Guillermo Cabrera Infante y el Daiquiri: juegos de lengua en una copa

Guillermo Cabrera Infante y el Daiquiri: juegos de la lengua en una copa

Tiempo de lectura estimado: 3 minutos

Hay escritores que beben para olvidar. Otros para recordar. Guillermo Cabrera Infante, en cambio, parecía beber para jugar. Su prosa —rápida, punzante, llena de guiños— se mezclaba con la música de un club habanero y el murmullo de un bar nocturno, como un cóctel servido con hielo, ironía y nostalgia. Y aunque el whisky escocés lo acompañó en su largo exilio londinense, fue el daiquiri, el trago elegante y afilado de La Habana de los años 50, el que mejor destila el sabor de su literatura.

 

Guillermo Cabrera Infante retrato
Guillermo Cabrera Infante

 

El verbo como arma, el exilio como lengua

Guillermo Cabrera Infante nació en Gibara, Cuba, en 1929, y murió en Londres en 2005. Hijo de militantes comunistas, se formó como periodista y fue uno de los grandes cronistas culturales de la efervescente Habana de mediados de siglo. Vivió el fervor de los primeros años de la Revolución, ocupando cargos oficiales —como director del ICAIC y agregado cultural en Bruselas—, pero muy pronto rompió con el castrismo. El desencanto, la censura y el autoritarismo lo empujaron al exilio, primero en Europa, después en Londres, ciudad donde vivió hasta el final, copa de whisky en mano y películas antiguas en la pantalla.

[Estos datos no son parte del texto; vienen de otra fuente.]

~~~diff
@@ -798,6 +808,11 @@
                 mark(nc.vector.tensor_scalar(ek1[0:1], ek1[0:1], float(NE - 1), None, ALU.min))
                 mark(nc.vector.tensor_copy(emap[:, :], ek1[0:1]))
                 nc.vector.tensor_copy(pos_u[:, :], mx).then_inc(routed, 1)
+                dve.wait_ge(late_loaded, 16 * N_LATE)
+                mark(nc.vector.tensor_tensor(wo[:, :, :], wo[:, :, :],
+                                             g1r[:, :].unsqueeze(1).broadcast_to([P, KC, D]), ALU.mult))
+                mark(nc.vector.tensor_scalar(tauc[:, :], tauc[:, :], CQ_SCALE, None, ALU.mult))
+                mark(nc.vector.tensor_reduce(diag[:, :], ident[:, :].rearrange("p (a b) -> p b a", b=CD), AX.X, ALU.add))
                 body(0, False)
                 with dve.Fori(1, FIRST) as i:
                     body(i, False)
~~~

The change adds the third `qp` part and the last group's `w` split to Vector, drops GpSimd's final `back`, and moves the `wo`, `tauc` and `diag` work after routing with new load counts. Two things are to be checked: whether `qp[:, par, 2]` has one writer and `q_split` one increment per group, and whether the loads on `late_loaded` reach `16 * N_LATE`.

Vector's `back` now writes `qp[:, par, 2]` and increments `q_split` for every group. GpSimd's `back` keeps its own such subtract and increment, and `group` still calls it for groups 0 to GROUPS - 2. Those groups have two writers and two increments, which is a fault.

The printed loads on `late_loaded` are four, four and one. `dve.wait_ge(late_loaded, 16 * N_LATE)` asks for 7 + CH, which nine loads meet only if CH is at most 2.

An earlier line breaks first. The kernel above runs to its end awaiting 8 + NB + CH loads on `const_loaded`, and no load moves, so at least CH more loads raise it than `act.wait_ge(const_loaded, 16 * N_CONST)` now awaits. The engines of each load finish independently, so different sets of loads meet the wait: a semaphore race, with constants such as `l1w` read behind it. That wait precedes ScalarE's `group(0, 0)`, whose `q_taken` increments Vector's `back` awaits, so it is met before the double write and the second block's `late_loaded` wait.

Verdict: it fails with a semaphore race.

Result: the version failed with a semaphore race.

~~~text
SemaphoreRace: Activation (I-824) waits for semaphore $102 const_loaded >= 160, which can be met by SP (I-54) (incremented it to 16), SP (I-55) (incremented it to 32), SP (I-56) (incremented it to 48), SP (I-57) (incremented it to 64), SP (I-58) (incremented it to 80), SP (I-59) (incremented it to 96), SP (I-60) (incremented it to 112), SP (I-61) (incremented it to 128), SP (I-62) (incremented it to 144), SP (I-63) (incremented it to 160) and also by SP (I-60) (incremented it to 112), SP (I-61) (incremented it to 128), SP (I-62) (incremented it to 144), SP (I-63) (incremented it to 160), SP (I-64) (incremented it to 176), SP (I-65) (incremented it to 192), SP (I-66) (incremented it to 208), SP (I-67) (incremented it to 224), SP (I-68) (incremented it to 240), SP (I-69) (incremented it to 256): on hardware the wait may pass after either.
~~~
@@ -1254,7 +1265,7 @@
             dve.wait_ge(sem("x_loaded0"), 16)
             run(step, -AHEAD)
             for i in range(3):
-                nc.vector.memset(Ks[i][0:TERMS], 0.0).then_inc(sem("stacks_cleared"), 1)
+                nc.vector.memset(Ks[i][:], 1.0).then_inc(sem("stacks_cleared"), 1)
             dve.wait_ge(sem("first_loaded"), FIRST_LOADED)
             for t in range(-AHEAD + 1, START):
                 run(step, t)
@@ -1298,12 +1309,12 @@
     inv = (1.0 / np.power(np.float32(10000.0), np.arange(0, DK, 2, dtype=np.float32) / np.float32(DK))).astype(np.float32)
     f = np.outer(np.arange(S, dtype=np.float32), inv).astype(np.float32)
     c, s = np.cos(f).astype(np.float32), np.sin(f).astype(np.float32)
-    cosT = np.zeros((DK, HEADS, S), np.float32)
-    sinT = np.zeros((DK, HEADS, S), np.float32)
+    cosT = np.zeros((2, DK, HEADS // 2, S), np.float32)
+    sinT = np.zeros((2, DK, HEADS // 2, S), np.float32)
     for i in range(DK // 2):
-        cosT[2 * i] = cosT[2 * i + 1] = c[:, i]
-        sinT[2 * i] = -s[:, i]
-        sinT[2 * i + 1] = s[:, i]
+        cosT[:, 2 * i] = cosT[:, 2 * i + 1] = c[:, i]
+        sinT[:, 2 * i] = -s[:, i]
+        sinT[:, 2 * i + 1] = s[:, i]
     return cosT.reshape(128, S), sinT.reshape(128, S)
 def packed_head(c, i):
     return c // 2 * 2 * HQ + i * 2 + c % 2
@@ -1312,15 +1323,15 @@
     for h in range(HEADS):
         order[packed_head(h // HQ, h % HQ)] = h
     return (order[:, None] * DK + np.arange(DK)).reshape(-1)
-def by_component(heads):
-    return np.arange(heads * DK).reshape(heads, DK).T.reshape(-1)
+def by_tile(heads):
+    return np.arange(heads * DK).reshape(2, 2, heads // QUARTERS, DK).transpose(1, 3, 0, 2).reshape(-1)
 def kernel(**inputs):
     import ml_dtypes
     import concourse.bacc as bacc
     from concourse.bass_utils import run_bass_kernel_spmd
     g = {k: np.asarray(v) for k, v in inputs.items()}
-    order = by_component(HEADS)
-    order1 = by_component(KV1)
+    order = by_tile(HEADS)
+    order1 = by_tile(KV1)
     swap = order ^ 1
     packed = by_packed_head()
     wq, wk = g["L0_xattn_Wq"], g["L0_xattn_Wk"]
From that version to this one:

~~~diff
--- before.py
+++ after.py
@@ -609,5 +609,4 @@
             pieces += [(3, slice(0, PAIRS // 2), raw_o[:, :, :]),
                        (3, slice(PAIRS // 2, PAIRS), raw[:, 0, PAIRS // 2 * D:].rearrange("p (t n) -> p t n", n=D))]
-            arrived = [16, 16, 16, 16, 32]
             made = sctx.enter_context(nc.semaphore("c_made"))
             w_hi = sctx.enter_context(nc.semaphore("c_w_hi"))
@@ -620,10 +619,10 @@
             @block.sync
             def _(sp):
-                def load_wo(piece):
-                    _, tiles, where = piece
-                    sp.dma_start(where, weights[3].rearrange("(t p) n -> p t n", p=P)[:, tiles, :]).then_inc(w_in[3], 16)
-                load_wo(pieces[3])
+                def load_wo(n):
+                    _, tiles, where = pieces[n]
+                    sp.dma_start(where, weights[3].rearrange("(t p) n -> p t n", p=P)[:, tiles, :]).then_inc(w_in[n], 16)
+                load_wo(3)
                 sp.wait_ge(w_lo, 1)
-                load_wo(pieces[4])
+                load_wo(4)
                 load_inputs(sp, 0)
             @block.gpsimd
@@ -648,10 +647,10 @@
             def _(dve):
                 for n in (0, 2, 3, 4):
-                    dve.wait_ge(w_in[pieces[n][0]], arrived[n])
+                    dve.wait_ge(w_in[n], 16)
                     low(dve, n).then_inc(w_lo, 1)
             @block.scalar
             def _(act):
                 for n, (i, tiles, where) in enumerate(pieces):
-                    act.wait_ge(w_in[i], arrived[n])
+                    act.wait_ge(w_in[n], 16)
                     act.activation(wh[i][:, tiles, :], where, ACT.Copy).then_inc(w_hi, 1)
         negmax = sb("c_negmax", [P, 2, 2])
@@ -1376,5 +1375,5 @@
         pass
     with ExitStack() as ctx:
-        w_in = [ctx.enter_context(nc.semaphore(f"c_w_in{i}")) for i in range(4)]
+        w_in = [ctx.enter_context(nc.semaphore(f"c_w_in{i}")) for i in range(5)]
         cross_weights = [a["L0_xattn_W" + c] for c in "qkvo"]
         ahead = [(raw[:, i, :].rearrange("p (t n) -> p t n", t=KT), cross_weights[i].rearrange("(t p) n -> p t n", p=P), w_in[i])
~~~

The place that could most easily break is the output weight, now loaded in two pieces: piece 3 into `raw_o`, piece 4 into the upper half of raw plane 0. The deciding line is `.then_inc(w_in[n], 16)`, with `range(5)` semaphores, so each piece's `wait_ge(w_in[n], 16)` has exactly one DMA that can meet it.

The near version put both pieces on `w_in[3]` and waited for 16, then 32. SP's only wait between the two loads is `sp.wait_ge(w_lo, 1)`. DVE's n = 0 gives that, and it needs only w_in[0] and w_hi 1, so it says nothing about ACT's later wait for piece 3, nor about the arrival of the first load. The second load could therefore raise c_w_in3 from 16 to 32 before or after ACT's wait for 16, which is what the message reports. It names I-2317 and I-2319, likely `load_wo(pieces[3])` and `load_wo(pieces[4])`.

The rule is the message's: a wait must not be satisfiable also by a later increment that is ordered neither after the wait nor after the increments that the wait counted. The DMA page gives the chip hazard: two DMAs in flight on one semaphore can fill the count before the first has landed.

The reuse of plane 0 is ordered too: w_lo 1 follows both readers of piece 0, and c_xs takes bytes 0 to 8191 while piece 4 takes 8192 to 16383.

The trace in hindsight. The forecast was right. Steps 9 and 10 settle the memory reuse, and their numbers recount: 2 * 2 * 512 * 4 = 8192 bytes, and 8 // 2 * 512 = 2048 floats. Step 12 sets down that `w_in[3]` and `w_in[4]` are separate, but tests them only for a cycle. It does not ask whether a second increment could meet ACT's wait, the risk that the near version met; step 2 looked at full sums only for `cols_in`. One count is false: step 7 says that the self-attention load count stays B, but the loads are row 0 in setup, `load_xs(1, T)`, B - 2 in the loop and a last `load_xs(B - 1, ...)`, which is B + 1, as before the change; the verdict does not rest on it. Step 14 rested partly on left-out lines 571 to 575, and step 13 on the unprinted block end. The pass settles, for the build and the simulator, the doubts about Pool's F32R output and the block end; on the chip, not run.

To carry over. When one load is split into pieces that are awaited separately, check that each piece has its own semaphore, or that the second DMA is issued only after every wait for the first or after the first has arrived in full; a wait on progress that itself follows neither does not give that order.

Lejos de Cuba, Cabrera Infante hizo de la nostalgia un arte y de la lengua una trinchera. Defendía el humor como forma de disidencia, la ironía como ejercicio de libertad. Fue un liberal rebelde, incómodo para todos los dogmas, y un escritor capaz de convertir el idioma en una fiesta clandestina.

 

 

“Tres tristes tigres”: el arte de bailar con palabras

Su obra más reconocida es Tres tristes tigres (1967), una novela que no se lee, se escucha. Es jazz, bolero, choteo y al mismo tiempo, un acto de resistencia verbal. En sus páginas no hay grandes tramas ni héroes tradicionales: hay lenguaje. Juego. Habana. La ciudad late en cada frase, en cada doble sentido, en cada broma lingüística.

 

Tres tristes tigres de Guillermo Cabrera Infante

 

Allí está la bohemia, la sensualidad, los bares, las canciones, los chistes privados, el cine, los dobles sentidos… Un mundo que desapareció con la Revolución y que Cabrera Infante reconstruye como un arqueólogo del habla. Más que una novela, es una celebración del lenguaje cubano y un acto de amor a una ciudad perdida.

 

Guillermo Cabrera Infante en la biblioteca de su casa en Londres
Guillermo Cabrera Infante en la biblioteca de su casa en Londres

 

Un trago para la memoria: el Daiquiri

Aunque en su exilio londinense prefería el whisky escocés, Guillermo Cabrera Infante escribió —literal y metafóricamente— con sabor a ron. El daiquiri, esa mezcla seca de ron blanco, lima y azúcar, evoca como ningún otro trago la sofisticación decadente de la Habana prerrevolucionaria. Era el trago de los escritores, de los músicos, de los noctámbulos. Hemingway lo pedía sin azúcar en El Floridita. Cabrera Infante lo sirvió en palabras.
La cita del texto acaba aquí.